Jennings' Folly

Home > Other > Jennings' Folly > Page 4
Jennings' Folly Page 4

by Thomas C. Stone


  So, because he could, Jonah fined Papaw for killing the kitzloc with the wrong kind of gun.

  Pat returned to our room looking tired but refreshed.

  “Where’s Papaw?” I asked.

  “He’s soaking in the tub.”

  “Keep your voice down,” urged Liza. “The babies are asleep.”

  “Sorry. Did you watch the video?”

  “Yes.”

  “I’m surprised Riley didn’t wake up. What do you think?”

  Liza sighed and I tried to stay still so they wouldn’t remind themselves I was listening. She shrugged. “They’re devout people, Pat, I’m sure they’re at least as honest as anybody else.”

  “Which means we can’t afford to let down our guard.”

  “We have to make allies here.”

  “Allies, yes, but we don’t have to be converted and we sure can’t allow people to prevent us from using our weapons. Where’s the button?” Pat sounded irritated.

  Liza handed it over and I watched as he stashed it in a pocket.

  Pat took Liza in his arms and asked how she was feeling. Liza reminded him I was in the room and they both looked at me.

  “I could go outside and watch the ladies cut up the monster?” I was serious.

  Pat and Liza looked at each other.
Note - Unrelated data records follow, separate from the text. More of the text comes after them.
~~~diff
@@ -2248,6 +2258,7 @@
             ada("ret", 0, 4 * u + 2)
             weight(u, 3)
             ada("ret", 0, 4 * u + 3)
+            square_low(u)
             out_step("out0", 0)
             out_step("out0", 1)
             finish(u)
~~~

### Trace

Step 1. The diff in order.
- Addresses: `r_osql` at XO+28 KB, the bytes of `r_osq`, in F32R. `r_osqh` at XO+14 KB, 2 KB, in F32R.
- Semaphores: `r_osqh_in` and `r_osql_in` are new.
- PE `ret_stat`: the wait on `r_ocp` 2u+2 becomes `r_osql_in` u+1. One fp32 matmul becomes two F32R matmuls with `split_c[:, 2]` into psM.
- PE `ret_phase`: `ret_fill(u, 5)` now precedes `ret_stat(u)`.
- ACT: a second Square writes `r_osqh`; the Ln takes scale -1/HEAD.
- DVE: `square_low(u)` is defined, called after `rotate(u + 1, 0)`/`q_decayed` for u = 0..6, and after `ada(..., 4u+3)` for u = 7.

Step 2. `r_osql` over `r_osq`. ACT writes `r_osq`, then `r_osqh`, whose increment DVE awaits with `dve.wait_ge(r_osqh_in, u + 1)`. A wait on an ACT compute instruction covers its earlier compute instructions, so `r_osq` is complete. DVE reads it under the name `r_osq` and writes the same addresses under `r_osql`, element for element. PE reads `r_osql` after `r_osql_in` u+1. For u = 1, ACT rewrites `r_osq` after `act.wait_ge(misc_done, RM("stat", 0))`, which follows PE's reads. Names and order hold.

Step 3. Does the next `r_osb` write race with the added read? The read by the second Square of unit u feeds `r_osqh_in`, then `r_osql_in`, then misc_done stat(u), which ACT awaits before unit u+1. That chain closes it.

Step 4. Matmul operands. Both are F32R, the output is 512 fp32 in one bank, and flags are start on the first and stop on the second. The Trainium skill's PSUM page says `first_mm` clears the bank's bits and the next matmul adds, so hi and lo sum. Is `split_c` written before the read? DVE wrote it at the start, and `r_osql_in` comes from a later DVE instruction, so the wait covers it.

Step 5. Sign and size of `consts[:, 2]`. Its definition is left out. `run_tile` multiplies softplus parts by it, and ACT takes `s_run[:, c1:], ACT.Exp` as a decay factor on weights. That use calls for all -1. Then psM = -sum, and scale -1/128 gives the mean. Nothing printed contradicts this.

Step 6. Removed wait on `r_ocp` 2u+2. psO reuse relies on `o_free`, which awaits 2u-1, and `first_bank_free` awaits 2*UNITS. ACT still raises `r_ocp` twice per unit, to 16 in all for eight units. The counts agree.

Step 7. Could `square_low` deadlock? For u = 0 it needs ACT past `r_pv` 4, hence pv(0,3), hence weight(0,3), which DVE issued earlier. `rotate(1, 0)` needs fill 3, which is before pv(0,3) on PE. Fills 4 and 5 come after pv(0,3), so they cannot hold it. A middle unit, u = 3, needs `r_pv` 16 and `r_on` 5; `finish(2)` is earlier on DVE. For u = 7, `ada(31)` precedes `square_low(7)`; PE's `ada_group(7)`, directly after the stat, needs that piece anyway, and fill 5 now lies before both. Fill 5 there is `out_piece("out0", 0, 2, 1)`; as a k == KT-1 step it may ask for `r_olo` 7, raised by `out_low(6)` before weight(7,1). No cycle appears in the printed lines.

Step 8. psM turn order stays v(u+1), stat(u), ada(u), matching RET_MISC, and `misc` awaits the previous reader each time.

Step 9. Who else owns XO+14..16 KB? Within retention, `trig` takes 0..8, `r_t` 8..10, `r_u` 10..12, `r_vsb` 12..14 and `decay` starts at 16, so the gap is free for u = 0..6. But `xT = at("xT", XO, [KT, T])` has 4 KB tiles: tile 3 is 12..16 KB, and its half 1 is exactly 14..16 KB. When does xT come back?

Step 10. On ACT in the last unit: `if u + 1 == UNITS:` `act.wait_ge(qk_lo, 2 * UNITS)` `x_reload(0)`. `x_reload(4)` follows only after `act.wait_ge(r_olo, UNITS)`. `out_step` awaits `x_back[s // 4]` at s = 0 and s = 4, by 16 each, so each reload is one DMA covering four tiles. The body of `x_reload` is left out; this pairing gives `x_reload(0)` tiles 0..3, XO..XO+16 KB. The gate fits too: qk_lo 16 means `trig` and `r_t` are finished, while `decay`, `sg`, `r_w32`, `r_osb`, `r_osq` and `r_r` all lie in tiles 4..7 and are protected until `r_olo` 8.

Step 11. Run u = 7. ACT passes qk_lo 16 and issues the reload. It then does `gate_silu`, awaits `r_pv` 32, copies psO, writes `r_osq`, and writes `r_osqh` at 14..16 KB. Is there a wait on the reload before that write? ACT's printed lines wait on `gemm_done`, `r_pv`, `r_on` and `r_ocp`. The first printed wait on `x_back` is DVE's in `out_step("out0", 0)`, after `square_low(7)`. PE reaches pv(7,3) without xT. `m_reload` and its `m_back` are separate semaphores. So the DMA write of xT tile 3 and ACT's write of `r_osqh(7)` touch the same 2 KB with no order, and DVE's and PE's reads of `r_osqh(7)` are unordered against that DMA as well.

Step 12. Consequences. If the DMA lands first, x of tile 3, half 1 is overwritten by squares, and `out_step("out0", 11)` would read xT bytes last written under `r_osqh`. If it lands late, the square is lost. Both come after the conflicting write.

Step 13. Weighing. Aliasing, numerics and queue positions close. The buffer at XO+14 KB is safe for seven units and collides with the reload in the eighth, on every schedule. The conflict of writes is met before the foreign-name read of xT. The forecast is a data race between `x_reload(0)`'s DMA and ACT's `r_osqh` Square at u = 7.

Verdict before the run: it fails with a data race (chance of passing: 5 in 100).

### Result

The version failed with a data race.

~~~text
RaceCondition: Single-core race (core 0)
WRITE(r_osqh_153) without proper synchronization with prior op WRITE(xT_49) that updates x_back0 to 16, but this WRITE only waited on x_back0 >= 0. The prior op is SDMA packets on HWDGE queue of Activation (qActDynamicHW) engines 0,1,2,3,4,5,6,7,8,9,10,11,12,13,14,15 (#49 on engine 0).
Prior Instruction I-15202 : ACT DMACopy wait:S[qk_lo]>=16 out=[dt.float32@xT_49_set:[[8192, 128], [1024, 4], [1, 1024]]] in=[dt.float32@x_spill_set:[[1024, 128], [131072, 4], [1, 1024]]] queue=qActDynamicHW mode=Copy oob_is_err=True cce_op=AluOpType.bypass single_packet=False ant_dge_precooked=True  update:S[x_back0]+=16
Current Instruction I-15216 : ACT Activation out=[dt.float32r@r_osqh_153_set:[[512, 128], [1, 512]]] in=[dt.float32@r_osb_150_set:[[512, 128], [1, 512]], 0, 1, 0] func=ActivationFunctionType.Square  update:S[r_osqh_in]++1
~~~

Pat said, “We have to get out of here.”

  *

  Grandpaw Jennings and Uncle Pat slept for a while and when the babies woke and started crying, Aunt Liza and I took them out and strolled around the courtyard – 34 degrees is considered balmy for that time of year. We stopped and spoke with women of the community – they were a chatty lot and naturally very inquisitive. If I heard it once, I heard it a dozen times: “We don’t get many visitors around here.” In any case, everyone we talked to told us about the celebration being planned for that evening.

  “Celebration for what?”

  “Why, for the successful hunt. The spirits of those two boys can rest easy now. The shindig’ll be in the big room. Bring the kids.”

  “I’ll have to,” said Liza, joking. “Amanda’s my babysitter!”

  The woman looked blankly at Liza. Finally, “Well, all righty then. We’ll see you tonight.”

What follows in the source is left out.